Н-да, и вот теперь господа Томас Ливен и Бастиан Фабр ехали к нему. Держа курс на юг, они тряслись в старом довоенном авто, направляясь в прекрасную Франконию, к виноградникам — и новым приключениям…
Имение Эриха Верте располагалось на невысоких, пронизанных солнцем холмах, окружавших городок, известный как место паломничества. Поэтическая речка пересекала виноградную долину. На вершине гранитной скалы, возвышавшейся над городом, располагался большой монастырь с чудотворной иконой Богоматери.
Одним из первых мужчин, с которым Томас познакомился в городке, оказался монастырский аббат Вальдемар Лангауэр. Загорелый, с острым взглядом, белый, как лунь, этот пастор располагал к себе и внушал уважение.
Томаса познакомил с ним Эрих Верте. Между обоими мужчинами сразу же установился контакт. Вальдемар Лангауэр показал Томасу великолепную монастырскую библиотеку. Затем поделился своими заботами. Город переполнен беженцами, нуждавшимися в пище, одежде, пристанище, но где это взять? Не хватало всего. Улыбка осветила лицо аббата:
— В такие времена и познаются люди, господин Ливен. Иным удается возвыситься духом… И такой человек есть в нашем городке.
— В самом деле?
— Его зовут Герберт Ребхан. По профессии виноторговец. Раньше очень часто доводилось слышать о его весьма, скажем так, мирских поступках, вы понимаете… но с конца войны этого человека словно подменили! Не пропускает ни одного воскресного богослужения! Ни одно доброе дело не обходится без него! Тысячи, много тысяч марок он пожертвовал нам в пользу беженцев…
Такие слова о виноторговце и друге народа Герберте Ребхане Томас услышал впервые. В тот же день это имя прозвучало еще раз: в доме Эриха Верте, за ужином, приготовленным красивой, но очень худой и бледной женой бывшего офицера абвера. Верте сказал:
— Послушайте-ка, Ливен, тогда, в Париже, вы испекли для меня фантастический луковый пирог. Не приготовите ли вы его еще раз завтра? К нам придут гости.
— С удовольствием, — ответил Томас.
— Ожидаем нескольких друзей. Мы затянули с приглашением — непростительно после всего, что они для меня сделали. Особенно Герберт Ребхан.
Герберт Ребхан — снова он!
— Похоже, этот господин только и делает, что творит добрые дела, — заметил Томас.
— Попрошу без шуток! — Верте заговорил очень серьезно. — Без господина Ребхана, без начальника полиции Каттинга и без князя фон Велкова мне нужно было бы давно повеситься.
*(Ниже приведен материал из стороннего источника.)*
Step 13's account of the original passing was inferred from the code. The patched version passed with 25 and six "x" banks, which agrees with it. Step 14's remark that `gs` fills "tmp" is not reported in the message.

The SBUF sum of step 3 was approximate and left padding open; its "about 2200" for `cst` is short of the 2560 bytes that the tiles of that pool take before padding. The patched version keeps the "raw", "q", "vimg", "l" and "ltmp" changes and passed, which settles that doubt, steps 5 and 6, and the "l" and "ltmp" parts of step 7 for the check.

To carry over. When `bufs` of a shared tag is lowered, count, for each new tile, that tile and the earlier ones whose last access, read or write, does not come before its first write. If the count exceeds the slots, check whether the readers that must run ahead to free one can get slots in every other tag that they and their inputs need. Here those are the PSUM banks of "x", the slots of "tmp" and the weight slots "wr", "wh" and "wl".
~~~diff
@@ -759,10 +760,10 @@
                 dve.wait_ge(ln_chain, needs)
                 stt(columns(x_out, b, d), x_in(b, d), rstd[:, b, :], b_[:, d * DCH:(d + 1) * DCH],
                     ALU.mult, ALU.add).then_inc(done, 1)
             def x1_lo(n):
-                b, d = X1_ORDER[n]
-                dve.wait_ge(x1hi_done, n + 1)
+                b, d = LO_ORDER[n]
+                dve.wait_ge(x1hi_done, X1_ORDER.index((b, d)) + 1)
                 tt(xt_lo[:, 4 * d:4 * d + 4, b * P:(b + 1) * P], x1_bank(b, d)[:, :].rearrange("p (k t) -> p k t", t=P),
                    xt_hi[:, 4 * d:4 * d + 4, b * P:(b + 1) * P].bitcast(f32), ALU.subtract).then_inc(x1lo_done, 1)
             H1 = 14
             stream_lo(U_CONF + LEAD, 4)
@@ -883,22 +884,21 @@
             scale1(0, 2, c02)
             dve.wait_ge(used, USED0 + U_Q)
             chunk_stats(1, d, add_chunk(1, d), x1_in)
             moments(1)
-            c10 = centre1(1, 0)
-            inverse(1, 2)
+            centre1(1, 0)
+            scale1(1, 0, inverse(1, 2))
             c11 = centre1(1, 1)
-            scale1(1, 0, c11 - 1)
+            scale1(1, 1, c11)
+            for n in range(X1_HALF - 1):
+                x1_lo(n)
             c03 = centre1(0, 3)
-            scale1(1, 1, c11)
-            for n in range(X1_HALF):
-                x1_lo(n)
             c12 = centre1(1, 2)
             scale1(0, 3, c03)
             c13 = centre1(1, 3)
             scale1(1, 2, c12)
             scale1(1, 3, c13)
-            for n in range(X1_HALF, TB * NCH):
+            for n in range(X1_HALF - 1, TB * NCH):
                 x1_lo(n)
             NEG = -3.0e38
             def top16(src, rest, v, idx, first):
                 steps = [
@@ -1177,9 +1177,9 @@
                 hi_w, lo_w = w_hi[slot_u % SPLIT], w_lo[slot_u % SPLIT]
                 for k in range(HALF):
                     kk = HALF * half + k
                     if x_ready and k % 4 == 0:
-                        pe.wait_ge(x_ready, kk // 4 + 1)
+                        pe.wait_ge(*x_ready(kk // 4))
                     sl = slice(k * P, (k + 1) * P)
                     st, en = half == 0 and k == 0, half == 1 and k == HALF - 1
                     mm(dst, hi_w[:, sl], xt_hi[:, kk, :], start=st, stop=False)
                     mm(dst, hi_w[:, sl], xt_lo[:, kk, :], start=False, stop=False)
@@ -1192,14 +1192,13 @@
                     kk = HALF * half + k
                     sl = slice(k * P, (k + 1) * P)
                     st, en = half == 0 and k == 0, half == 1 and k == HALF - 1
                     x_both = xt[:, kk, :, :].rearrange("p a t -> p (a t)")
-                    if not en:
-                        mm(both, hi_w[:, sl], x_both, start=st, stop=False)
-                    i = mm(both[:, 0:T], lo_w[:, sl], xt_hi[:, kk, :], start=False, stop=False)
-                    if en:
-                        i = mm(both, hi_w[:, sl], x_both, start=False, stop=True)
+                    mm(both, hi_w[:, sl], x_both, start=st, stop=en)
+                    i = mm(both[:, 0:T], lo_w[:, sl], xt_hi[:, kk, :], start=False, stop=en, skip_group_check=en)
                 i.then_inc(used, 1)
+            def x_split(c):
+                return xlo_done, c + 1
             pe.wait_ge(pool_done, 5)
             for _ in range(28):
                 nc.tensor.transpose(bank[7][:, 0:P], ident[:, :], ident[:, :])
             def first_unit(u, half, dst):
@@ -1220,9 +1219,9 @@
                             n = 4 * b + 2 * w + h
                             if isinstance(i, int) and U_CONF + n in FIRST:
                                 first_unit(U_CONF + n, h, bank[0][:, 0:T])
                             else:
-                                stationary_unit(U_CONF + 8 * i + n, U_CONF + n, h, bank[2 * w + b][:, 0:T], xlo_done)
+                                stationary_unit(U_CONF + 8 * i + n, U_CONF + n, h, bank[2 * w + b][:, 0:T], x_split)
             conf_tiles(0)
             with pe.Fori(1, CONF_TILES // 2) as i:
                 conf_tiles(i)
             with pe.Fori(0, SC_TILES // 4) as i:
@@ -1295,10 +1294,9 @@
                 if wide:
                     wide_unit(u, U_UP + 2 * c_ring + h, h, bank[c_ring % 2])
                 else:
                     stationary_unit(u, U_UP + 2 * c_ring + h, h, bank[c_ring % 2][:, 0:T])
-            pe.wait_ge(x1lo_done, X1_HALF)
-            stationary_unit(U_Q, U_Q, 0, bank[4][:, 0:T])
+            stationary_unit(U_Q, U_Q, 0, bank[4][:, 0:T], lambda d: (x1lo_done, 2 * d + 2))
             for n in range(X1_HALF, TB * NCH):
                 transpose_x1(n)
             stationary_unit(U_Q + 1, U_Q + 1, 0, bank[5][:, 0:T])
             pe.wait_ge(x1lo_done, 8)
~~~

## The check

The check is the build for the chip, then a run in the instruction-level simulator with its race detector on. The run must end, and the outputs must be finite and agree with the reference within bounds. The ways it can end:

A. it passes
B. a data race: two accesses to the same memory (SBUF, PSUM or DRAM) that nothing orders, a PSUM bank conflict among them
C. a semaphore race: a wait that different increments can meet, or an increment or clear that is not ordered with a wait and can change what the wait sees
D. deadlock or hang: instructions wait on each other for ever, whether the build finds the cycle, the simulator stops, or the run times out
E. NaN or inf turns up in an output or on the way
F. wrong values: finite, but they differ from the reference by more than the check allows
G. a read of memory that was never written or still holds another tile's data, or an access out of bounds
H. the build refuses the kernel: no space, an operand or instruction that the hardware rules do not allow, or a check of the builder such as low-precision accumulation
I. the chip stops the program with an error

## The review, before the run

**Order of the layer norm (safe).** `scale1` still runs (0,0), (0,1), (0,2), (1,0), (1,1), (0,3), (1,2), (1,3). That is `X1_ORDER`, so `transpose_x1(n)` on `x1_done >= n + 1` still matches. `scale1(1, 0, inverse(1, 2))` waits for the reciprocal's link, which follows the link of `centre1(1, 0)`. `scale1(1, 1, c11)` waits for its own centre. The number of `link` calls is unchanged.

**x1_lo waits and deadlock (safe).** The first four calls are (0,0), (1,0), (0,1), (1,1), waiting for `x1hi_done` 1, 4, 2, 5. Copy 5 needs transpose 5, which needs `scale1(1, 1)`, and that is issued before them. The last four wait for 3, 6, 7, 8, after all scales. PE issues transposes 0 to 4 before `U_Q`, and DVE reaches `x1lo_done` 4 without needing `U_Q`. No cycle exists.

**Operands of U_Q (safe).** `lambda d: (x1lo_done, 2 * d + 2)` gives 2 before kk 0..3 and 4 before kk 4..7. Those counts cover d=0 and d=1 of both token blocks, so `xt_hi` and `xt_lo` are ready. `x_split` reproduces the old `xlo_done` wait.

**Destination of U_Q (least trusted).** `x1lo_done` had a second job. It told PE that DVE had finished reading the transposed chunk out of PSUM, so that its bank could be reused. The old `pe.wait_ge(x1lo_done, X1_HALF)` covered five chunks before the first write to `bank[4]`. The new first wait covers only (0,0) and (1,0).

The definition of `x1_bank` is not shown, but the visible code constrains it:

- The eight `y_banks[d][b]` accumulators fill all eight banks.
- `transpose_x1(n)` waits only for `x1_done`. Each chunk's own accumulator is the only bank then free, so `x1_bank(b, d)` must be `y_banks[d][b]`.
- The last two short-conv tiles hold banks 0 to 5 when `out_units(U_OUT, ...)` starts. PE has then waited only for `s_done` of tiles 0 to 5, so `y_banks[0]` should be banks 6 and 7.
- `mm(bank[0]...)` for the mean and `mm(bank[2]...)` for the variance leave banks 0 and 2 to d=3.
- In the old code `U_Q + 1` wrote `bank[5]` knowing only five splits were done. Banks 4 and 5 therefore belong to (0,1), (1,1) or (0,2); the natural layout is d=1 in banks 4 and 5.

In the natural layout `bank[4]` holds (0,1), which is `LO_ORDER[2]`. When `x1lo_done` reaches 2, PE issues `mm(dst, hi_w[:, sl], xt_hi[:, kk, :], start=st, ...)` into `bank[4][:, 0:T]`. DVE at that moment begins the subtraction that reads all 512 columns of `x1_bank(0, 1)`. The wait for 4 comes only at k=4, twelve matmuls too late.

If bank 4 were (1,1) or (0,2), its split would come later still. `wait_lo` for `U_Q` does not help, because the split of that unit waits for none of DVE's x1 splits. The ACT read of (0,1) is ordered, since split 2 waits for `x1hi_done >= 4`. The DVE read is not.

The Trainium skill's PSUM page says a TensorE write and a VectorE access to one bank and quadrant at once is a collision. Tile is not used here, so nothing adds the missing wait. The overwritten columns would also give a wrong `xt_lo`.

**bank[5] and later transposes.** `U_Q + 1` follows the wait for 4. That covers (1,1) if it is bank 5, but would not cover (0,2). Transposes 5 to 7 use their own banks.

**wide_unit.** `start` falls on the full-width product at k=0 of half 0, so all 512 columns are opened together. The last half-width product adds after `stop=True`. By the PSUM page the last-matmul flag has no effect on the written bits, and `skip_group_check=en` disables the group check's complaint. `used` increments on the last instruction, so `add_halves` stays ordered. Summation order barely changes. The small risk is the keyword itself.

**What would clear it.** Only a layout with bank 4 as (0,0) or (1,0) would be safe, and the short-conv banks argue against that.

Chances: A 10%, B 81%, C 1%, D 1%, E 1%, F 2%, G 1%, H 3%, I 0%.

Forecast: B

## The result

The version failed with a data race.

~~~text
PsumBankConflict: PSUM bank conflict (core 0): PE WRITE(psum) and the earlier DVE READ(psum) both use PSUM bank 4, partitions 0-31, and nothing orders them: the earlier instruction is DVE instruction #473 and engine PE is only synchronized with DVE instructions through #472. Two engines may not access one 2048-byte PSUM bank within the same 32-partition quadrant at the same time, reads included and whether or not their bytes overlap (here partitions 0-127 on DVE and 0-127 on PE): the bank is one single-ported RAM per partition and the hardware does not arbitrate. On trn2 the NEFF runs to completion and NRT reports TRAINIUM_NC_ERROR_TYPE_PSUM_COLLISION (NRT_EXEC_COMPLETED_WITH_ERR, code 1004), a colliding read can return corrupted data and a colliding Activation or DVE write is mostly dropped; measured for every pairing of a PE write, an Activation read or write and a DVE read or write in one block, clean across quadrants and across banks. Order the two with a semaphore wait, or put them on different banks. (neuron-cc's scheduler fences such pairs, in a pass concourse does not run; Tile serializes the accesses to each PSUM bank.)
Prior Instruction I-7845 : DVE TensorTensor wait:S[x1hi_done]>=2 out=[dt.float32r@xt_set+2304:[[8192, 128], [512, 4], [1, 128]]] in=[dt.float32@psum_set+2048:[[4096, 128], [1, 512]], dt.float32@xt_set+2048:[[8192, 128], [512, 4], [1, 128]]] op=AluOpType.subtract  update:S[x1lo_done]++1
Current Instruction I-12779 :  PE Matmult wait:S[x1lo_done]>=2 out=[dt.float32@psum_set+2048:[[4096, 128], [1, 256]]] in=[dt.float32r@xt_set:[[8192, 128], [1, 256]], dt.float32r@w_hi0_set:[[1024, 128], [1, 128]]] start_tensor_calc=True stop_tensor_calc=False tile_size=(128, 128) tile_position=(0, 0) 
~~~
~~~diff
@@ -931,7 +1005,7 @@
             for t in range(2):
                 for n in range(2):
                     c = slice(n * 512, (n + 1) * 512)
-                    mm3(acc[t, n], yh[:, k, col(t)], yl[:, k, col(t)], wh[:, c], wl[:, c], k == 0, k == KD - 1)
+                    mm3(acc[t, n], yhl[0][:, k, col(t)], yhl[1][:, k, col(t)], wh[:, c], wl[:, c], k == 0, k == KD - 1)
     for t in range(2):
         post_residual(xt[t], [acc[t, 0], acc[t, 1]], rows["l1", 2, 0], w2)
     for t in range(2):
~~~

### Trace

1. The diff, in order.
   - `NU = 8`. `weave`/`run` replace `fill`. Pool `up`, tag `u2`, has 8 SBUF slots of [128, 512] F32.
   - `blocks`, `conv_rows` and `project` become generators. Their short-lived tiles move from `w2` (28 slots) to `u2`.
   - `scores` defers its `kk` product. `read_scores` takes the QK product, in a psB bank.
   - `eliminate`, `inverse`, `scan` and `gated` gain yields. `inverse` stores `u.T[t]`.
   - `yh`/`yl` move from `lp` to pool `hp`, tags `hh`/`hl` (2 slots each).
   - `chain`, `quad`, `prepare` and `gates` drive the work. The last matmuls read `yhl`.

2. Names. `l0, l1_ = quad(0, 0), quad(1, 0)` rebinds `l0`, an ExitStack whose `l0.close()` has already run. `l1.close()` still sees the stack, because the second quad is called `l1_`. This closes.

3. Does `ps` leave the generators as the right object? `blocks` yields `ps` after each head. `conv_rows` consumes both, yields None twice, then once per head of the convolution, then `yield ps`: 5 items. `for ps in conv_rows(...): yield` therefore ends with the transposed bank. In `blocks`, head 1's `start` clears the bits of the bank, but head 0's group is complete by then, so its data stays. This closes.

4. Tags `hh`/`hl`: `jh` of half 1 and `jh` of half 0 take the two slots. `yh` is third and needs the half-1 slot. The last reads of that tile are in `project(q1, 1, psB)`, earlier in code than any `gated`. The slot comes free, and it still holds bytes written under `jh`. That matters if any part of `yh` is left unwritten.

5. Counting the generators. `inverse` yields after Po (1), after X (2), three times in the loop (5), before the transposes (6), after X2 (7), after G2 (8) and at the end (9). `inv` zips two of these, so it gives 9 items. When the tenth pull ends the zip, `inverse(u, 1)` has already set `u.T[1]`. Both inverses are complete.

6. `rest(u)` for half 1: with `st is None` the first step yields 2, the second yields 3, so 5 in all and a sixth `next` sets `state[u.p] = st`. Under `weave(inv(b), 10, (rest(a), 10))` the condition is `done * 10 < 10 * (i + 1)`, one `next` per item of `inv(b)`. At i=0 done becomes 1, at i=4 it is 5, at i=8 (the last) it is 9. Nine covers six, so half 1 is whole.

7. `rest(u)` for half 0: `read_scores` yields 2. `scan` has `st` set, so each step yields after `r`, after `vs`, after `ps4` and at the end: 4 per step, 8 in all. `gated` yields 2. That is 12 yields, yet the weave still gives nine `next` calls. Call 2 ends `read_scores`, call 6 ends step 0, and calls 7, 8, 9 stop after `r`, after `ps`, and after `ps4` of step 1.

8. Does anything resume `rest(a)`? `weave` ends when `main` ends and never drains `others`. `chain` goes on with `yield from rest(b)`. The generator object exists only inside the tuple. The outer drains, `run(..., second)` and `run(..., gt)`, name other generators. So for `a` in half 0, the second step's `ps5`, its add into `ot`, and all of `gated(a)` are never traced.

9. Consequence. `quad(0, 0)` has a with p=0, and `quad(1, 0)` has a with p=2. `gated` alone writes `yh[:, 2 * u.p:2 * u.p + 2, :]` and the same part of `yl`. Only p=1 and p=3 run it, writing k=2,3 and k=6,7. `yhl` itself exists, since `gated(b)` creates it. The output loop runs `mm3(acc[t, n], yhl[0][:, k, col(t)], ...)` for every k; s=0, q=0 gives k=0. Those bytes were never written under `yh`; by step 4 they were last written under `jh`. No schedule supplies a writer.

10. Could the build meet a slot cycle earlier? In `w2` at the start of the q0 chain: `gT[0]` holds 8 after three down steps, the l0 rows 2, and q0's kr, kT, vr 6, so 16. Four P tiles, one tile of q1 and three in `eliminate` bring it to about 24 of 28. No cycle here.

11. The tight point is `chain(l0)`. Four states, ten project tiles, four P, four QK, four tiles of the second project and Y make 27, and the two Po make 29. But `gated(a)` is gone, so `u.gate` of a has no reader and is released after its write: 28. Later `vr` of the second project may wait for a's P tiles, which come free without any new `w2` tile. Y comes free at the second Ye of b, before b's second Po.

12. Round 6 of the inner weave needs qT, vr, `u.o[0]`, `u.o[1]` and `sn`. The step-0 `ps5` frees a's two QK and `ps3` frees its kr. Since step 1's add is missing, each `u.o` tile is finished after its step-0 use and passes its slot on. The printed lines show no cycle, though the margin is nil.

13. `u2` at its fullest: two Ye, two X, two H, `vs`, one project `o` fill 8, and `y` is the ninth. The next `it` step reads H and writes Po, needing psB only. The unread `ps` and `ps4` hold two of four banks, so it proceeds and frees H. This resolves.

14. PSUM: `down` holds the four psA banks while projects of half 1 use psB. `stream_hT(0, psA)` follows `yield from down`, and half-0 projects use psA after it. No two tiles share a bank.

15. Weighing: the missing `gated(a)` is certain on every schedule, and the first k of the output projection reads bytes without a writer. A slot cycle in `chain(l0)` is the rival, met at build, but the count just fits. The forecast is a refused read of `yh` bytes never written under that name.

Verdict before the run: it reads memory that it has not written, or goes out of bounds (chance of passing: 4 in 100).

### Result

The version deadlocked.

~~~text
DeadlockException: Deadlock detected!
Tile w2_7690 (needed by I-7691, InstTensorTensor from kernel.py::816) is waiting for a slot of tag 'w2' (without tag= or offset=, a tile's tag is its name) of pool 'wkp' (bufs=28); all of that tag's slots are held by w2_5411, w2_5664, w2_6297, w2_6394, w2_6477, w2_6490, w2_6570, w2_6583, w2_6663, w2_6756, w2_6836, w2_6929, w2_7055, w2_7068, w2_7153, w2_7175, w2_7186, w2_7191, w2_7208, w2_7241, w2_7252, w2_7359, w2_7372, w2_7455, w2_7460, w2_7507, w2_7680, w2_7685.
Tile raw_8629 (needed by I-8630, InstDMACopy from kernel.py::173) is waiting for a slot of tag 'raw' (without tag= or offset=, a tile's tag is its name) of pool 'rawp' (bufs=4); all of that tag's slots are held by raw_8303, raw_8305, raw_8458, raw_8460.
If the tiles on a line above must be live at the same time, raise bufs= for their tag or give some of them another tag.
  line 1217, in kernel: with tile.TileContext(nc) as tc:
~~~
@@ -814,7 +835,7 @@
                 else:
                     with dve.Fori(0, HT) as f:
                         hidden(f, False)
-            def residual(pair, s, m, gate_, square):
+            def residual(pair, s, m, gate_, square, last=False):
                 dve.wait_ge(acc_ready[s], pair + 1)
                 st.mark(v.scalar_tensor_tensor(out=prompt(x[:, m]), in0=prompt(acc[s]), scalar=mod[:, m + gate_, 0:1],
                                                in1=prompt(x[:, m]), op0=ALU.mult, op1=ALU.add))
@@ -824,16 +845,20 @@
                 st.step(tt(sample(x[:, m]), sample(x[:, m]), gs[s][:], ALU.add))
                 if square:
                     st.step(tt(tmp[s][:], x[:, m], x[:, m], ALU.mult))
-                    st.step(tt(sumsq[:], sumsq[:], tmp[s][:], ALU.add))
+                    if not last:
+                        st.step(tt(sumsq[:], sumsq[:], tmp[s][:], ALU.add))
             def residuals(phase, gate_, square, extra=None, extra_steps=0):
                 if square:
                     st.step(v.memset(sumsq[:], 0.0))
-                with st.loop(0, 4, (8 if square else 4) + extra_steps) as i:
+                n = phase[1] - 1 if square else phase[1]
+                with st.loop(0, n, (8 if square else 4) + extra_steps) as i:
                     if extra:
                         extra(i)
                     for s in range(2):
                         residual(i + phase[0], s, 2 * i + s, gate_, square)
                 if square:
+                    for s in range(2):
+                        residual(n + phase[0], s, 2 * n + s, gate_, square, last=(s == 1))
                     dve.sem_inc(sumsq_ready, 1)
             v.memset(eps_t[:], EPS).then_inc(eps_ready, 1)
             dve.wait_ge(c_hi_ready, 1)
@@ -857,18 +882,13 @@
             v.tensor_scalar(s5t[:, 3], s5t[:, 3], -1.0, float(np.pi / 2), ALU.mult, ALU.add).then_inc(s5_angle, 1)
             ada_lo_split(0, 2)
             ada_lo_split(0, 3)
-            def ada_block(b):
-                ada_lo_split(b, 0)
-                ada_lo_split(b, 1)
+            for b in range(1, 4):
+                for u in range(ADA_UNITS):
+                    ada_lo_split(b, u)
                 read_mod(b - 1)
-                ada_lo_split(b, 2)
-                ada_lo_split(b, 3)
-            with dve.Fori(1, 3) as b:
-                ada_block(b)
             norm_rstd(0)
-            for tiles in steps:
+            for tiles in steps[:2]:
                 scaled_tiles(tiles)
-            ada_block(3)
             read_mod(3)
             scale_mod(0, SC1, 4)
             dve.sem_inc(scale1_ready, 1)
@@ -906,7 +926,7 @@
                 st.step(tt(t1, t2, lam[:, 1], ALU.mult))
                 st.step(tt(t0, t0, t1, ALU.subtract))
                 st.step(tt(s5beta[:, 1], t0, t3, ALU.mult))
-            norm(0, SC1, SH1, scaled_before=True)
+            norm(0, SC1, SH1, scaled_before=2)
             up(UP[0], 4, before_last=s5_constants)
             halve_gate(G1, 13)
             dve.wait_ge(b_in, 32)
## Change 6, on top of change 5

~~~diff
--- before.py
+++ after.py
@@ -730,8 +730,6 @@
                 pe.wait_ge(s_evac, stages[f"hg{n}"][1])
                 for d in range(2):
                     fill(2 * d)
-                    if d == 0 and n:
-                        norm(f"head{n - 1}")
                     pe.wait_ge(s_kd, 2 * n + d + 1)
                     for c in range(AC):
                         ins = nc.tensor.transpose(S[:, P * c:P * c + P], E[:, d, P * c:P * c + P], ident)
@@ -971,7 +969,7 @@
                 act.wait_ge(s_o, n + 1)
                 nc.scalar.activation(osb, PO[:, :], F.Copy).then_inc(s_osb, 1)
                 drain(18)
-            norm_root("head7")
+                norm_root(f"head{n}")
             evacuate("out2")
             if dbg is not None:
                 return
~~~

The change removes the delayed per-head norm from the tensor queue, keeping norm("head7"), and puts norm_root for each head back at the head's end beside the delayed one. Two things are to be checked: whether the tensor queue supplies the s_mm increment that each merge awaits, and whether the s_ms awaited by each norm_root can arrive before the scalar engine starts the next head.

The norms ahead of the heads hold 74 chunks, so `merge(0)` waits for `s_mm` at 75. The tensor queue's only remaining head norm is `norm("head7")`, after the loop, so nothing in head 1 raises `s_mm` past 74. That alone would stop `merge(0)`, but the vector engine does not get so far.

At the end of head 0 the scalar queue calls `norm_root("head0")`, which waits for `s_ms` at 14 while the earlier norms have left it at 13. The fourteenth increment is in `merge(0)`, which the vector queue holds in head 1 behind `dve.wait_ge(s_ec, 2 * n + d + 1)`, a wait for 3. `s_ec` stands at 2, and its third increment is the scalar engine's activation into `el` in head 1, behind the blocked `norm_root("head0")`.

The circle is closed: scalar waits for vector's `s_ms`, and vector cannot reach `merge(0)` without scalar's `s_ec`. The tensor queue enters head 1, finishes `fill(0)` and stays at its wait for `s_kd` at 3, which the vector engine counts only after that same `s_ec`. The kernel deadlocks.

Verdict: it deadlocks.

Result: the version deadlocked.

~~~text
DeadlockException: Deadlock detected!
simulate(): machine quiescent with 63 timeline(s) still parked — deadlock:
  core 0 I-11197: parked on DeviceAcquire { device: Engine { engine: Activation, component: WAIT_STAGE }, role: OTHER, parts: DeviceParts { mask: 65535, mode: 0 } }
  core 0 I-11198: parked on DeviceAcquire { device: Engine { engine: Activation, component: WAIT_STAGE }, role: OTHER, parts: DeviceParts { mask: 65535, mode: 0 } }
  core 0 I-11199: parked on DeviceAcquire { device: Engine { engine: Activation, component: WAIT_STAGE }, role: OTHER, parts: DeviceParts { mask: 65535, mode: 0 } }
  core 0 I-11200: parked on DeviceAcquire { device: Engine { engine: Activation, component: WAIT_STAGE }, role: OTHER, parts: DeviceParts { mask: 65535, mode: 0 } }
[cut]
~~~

Томас спросил тихо и тревожно:
— Ваши дела так плохи, господин Верте?
— Плохи? Дела наши — извини за грубое слово, Луиза, — дерьмовые! Смотрите, у меня здесь виноградник и виноторговля. Производимое вино не пользуется спросом. А американцы не дают мне лицензию на импорт. Так что хороший бизнес, который мы делали раньше на иностранных винах, тоже лопнул…
Бастиан поскреб голову и сказал на своем немецком с французским прононсом:
— Я это не понять. Я думать, что в Германии нечего купить. А у вас хороший немецкий вино. Почему вы не можете его сбывать?
— Не знаю, этого я в самом деле не знаю…
15— Прежде чем начнем, — заговорил Герберт Ребхан, — давайте помолимся!
Он сложил розовые жирные ручки и склонил к подбородку розовое пухлое лицо со светлыми волосами, светлыми бровями и светлой бородкой. Вслед за ним склонили головы и молитвенно сложили руки начальник полиции Каттинг, князь фон Велков, Эрих Верте и его жена. Томас взглянул на Бастиана. После этого они последовали примеру других.
Князь фон Велков оказался старым, худым, высокомерным и молчаливым мужчиной с кожей цвета пергамента. Начальник полиции Вильгельм Каттинг походил на осторожного, корректного банковского служащего среднего звена. После молчаливой молитвы глазки друга народа Ребхана быстро обежали стол.
— Ах, луковый пирог! Какой деликатес! — и он потянулся за ним.
Тронутый желтизной князь жевал осторожно, затем он изрек:
— Великолепный пирог. Словно приготовлен моей матушкой. Поздравляю, многоуважаемая.
— Поздравлять следует господина Ливена, — ответила Луиза Верте. — Он его испек.
Томас вдруг почувствовал, как на него уставились три пары глаз — холодных, испытующих, враждебных. Начальник полиции, князь, филантроп Ребхан — все разглядывали его, словно три комиссара уголовной полиции арестованного преступника.